Question

If \(f\) is a function of \(x\) and \(y\) such that \(f_{x y}\) and \(f_{y x}\) are continuous, what is the relationship between the mixed partial derivatives? Explain.

Short answer

If \(f\) is a function of \(x\) and \(y\) such that the mixed partial derivatives \(f_{xy}\) and \(f_{yx}\) are continuous, then according to Clairaut’s theorem, \(f_{xy} = f_{yx}\). That means the mixed partial derivatives are equal. They do not change with the order of differentiation.

Step-by-step solution

Definition of Mixed Partial Derivatives

In Calculus, a partial derivative of a function of several variables is its derivative with respect to one of those variables, where all the other variables are held constant. A mixed partial derivative, however, is when the derivative is taken more than once with respect to different variables. In other words, it is the derivative of a derivative. For example, if \(f\) is a function of two variables \(x\) and \(y\), the second order mixed partial derivatives are \(f_{x y} = \frac {\partial^2 f}{\partial x \partial y}\) and \(f_{xy} = \frac {\partial^2 f}{\partial y \partial x}\). Here, \(f_{x y} \) means the partial derivative of \(f\) with respect to \(x\) is taken first, and then the derivative of the result is taken with respect to \(y\). Similarly, \(f_{yx}\) means the partial derivative with respect to \(y\) is taken first, and then the derivative of that result is taken with respect to \(x\).

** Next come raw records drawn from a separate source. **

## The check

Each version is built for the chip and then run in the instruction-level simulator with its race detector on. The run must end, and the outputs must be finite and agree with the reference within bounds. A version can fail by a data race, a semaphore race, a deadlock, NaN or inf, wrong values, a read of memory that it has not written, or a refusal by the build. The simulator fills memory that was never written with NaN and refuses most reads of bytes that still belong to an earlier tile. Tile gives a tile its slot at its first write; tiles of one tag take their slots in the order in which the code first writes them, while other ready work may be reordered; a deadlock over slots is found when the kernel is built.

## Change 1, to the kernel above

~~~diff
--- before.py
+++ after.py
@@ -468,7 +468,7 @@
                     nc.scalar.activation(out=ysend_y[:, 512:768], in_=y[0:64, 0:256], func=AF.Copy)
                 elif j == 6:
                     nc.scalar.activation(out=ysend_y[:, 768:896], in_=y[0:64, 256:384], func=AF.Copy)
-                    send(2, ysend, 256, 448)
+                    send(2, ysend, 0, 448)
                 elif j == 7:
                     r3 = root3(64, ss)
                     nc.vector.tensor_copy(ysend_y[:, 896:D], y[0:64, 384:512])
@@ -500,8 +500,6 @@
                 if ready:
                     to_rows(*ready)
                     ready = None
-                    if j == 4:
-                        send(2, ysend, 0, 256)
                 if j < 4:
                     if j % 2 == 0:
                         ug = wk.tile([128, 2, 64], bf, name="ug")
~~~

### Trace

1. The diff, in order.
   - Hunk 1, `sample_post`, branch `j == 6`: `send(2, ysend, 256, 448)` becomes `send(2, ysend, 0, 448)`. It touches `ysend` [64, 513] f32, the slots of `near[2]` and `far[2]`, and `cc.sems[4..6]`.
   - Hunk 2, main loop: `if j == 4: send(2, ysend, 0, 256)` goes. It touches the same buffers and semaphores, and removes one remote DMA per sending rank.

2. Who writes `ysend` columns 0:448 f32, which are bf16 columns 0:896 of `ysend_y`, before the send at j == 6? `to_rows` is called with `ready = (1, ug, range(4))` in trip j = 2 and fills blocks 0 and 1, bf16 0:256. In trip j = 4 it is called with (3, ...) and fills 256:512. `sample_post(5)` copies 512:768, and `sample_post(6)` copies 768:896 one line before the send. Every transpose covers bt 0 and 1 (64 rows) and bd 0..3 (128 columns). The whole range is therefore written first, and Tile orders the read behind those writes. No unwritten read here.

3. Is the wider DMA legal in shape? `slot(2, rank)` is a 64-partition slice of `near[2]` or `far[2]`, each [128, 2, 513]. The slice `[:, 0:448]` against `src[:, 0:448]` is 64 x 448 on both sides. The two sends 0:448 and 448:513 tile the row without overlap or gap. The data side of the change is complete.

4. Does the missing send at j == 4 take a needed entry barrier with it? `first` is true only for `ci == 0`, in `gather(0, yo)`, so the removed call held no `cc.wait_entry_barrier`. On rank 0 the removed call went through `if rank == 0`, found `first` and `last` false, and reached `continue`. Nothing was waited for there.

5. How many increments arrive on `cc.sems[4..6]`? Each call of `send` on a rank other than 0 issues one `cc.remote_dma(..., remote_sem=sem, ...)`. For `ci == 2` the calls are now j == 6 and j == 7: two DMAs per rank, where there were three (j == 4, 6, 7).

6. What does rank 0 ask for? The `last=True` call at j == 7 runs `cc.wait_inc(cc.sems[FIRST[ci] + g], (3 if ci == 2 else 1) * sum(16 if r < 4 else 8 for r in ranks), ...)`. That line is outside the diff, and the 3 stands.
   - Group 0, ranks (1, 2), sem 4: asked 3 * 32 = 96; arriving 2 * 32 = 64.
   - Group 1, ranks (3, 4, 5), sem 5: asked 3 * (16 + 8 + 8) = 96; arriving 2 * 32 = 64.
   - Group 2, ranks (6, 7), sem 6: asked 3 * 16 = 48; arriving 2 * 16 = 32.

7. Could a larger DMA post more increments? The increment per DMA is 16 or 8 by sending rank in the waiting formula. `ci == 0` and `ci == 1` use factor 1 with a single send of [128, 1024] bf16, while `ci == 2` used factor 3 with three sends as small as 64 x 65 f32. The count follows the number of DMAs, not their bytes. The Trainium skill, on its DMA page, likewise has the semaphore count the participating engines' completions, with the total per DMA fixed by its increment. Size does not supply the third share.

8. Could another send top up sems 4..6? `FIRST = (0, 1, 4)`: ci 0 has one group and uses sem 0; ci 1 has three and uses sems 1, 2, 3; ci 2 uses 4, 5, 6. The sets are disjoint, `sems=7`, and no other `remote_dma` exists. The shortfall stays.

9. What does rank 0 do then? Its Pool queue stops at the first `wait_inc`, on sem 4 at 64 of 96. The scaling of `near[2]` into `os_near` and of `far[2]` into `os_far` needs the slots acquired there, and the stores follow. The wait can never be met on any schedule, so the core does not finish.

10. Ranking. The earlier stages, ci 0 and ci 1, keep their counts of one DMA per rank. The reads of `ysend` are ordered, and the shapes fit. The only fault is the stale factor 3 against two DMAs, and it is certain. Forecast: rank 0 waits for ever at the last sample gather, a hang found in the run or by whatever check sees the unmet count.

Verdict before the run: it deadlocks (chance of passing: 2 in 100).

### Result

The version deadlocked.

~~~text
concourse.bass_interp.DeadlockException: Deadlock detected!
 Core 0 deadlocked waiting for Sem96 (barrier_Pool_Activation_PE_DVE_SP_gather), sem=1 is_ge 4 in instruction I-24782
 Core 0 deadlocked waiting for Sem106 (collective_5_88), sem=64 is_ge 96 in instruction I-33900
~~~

Theorem About The Equality of Mixed Partial Derivatives

There is a theorem in differential calculus called Clairaut’s theorem that states: If \(f\) is a function of \(x\) and \(y\) such that the second partial derivatives \(f_{xy}\) and \(f_{yx}\) are continuous, then \(f_{xy} = f_{yx}\). This means that the order of differentiation does not matter; the mixed partial derivatives are equal.

Explanation of The Result

On the basis of Clairaut’s theorem, it can be stated the mixed partial derivatives, \(f_{xy}\) and \(f_{yx}\) of a function \(f(x, y)\) which are continuous, are indeed equal. In other words, it does not matter whether you take the derivative first with respect to \(x\) and then with respect to \(y\) or vice versa, the result will still be the same.